According to the Alleasing Equipment Demand Index, 15 out of 20 industries across Australia are either growing or intending to grow during Q2 2017.
Nearly one-third of businesses nationally (30.6%) plan to increase their asset base during the June quarter compared to 25.6% from the previous index.
A greater proportion of businesses in Western Australia plan to increase their asset base, rising from 14% in Q1 2017 to 25.9% for Q2.
Queensland is also positive, with predicted demand doubling from 16.5% to 31.4%, although responses were collected before the industry was affected by Cyclone Debbie, which is likely to show in the Q3 index.
Businesses in South Australia and the Northern Territory were the least positive, with a below average 23.2% planning asset acquisitions, suggesting that the energy crisis in South Australia may have played a role in dulling sentiment.
New South Wales and the Australian Capital Territory continue to deliver the most positive response, with 33.8% planning an increase in assets.
The index reports that with economic growth in New South Wales at 3.5%, this appears to have had a positive effect on businesses in the state.
In Victoria and Tasmania, a lower 29.4% of businesses are forecasting acquisitions, down from 31.3% in the previous round.
Daniel Blizzard, chief executive of Alleasing, said: “The improved results in both Western Australia and Queensland [are] a key factor in the national average for the index moving up by 5%.
“The resurgence in commodity prices in the second half of last year is now starting to impact sentiment and this in turn is flowing through to plans to acquire assets and drive growth.
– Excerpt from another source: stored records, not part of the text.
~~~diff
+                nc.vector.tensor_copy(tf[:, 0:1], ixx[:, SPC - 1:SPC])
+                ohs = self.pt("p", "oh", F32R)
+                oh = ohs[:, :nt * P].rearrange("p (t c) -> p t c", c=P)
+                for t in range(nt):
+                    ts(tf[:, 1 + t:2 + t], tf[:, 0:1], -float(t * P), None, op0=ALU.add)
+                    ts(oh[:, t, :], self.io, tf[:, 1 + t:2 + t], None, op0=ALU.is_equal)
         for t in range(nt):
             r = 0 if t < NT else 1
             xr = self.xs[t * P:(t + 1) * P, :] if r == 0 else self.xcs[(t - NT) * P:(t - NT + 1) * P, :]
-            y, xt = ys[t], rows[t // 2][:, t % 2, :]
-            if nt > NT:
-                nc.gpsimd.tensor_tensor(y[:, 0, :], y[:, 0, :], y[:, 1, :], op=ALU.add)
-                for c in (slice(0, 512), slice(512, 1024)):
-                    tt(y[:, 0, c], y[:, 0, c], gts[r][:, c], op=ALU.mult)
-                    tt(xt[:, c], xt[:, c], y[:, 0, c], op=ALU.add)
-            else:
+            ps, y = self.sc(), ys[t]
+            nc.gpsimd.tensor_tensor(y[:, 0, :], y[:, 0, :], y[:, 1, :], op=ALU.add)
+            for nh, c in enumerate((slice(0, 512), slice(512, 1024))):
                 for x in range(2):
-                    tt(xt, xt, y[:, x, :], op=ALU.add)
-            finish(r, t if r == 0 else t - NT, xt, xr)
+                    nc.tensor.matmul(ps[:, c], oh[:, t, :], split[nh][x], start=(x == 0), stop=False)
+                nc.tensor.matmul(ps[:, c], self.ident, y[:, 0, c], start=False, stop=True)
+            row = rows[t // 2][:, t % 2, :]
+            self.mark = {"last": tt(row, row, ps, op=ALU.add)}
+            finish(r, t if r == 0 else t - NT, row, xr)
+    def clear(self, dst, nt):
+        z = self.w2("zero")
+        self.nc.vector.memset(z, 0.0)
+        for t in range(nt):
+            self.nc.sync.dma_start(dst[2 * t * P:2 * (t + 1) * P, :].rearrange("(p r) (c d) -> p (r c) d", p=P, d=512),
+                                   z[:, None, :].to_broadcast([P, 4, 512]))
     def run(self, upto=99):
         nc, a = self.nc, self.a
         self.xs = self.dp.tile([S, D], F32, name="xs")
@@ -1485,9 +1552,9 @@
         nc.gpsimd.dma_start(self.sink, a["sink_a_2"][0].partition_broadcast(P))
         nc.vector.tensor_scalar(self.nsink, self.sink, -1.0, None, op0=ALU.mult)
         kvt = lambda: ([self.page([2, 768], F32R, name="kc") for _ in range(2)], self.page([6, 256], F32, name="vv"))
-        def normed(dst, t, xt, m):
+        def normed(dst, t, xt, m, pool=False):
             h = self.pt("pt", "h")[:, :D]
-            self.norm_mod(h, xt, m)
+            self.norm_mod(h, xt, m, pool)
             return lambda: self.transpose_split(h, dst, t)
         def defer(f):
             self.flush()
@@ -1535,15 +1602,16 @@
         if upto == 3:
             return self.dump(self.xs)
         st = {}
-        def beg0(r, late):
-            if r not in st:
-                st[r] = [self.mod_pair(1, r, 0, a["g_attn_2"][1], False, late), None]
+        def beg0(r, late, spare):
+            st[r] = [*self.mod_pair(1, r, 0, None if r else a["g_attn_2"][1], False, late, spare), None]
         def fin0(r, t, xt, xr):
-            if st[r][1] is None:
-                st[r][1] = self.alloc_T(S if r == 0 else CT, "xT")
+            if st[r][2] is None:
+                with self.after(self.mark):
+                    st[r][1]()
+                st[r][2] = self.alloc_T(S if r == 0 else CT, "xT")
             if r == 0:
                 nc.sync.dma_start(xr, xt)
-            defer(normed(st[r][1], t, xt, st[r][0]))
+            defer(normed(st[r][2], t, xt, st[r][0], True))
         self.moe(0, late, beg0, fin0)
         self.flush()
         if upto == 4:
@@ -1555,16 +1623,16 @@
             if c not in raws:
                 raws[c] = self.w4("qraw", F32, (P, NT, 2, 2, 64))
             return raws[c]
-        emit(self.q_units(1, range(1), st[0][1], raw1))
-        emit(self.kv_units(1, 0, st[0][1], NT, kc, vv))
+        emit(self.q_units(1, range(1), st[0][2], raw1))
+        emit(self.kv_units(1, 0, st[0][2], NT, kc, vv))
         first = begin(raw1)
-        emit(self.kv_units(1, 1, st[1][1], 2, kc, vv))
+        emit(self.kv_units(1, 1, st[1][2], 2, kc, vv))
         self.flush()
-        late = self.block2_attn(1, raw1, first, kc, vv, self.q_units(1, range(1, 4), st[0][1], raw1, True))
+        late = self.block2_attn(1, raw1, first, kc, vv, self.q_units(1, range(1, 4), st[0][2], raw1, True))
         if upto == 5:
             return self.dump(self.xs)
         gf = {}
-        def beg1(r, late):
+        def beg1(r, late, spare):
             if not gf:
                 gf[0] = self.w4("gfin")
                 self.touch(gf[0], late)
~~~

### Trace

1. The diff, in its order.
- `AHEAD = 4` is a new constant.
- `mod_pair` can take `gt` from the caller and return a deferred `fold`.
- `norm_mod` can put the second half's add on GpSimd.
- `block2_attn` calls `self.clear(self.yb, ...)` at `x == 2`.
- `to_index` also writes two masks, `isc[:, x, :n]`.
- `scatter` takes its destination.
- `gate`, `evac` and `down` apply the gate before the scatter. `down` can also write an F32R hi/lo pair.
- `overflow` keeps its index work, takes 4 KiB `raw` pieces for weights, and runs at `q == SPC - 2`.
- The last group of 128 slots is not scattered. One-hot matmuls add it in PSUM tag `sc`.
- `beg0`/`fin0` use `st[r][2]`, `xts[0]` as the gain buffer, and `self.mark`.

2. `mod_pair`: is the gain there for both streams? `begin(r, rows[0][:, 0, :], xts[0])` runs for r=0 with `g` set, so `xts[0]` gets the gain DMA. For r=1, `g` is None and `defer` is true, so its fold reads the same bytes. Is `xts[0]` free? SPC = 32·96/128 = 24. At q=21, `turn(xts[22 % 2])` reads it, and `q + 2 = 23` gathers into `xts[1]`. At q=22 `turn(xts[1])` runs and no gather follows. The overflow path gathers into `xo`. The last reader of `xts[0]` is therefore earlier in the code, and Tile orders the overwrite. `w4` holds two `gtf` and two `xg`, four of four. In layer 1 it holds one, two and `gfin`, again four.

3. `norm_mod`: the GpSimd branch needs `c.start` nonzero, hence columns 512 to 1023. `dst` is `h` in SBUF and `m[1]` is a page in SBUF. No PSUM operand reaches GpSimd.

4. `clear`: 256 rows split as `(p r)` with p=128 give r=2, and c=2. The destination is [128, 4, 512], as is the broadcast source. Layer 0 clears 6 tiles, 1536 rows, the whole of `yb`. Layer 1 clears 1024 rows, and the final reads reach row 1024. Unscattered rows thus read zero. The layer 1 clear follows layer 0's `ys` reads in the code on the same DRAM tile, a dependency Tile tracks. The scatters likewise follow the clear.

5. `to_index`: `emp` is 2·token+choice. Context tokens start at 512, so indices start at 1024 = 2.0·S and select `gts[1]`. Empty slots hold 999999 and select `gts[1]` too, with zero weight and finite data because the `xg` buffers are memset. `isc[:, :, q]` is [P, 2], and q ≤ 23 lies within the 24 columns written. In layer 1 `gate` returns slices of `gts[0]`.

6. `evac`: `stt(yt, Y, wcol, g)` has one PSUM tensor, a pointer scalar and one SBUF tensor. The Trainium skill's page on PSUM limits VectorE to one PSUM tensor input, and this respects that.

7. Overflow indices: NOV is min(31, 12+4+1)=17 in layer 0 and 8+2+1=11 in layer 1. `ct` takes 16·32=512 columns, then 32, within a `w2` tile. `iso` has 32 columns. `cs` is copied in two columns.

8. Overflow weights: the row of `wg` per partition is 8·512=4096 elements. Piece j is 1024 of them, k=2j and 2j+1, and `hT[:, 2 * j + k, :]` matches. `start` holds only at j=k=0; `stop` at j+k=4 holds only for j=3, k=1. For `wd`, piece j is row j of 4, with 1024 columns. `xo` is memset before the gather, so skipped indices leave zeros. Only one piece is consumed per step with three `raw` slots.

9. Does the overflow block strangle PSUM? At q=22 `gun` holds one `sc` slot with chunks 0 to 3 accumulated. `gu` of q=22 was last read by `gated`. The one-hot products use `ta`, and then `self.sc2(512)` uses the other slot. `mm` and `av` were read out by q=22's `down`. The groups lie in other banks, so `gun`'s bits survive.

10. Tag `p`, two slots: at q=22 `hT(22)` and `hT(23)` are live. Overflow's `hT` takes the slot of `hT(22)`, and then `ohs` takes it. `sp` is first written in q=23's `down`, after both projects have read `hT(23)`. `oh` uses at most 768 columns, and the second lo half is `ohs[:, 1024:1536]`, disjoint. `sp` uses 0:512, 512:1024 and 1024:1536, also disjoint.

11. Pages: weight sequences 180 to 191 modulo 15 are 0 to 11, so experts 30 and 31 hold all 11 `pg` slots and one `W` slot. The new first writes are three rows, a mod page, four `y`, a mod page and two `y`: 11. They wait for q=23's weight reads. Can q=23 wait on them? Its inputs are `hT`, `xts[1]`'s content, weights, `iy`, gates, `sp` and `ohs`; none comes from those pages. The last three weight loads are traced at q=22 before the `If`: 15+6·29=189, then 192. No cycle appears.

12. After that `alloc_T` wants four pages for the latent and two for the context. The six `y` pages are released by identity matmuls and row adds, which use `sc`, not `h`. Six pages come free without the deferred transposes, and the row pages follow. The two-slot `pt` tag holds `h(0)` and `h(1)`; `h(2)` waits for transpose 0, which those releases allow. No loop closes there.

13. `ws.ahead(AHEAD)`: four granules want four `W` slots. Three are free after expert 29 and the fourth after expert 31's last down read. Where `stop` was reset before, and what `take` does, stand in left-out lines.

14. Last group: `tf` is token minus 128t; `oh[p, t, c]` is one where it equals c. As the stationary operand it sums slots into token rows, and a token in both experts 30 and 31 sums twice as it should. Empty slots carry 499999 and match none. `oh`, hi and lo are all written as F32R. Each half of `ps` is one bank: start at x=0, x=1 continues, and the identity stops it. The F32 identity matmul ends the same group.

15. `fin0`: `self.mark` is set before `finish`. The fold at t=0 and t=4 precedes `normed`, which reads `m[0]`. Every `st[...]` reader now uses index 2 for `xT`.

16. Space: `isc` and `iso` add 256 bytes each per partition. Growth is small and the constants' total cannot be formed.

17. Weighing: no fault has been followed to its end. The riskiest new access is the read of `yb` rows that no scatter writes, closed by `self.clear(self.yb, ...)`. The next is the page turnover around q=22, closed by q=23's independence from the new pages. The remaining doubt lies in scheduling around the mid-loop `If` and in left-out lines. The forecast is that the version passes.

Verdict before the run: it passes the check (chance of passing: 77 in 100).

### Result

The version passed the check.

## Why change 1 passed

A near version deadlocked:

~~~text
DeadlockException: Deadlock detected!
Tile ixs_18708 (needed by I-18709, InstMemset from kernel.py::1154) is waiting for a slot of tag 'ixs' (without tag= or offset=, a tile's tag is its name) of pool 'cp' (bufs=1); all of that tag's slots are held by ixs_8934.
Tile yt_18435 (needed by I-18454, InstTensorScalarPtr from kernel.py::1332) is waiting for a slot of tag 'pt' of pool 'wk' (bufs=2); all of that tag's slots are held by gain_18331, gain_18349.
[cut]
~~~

We are clearly seeing businesses in the mining services industry regaining confidence.
“Although the number of firms intending to increase their asset base is below the national average, it has jumped 7% from the previous quarter.”
According to the Australian Bureau of Statistics, Australian businesses are forecast to spend around AUD$52 billion on plant and equipment in the 2017 financial year.
Index data suggests there is a clear bias towards outright purchase of this equipment, with respondents reporting that an average of just 25% of their current asset base is leased or otherwise financed.
These figures suggest that of the assets acquired this financial year, AUD$40 billion, or around 2.5% of GDP, will be purchased outright, while AUD$12 billion will be financed.
Further highlighting the bias towards outright ownership of assets, four in 10 respondents use their own equity to fund asset purchases. The figure was higher for smaller businesses, at 45% for SMEs and 37% for upper corporates.
Blizzard added: “Not all of the AUD$40 billion businesses will spend on buying assets this year could be financed, but if a portion of these funds were freed up for growth via the use of alternative capital, we could see a significant impact on individual businesses and the broader economy.”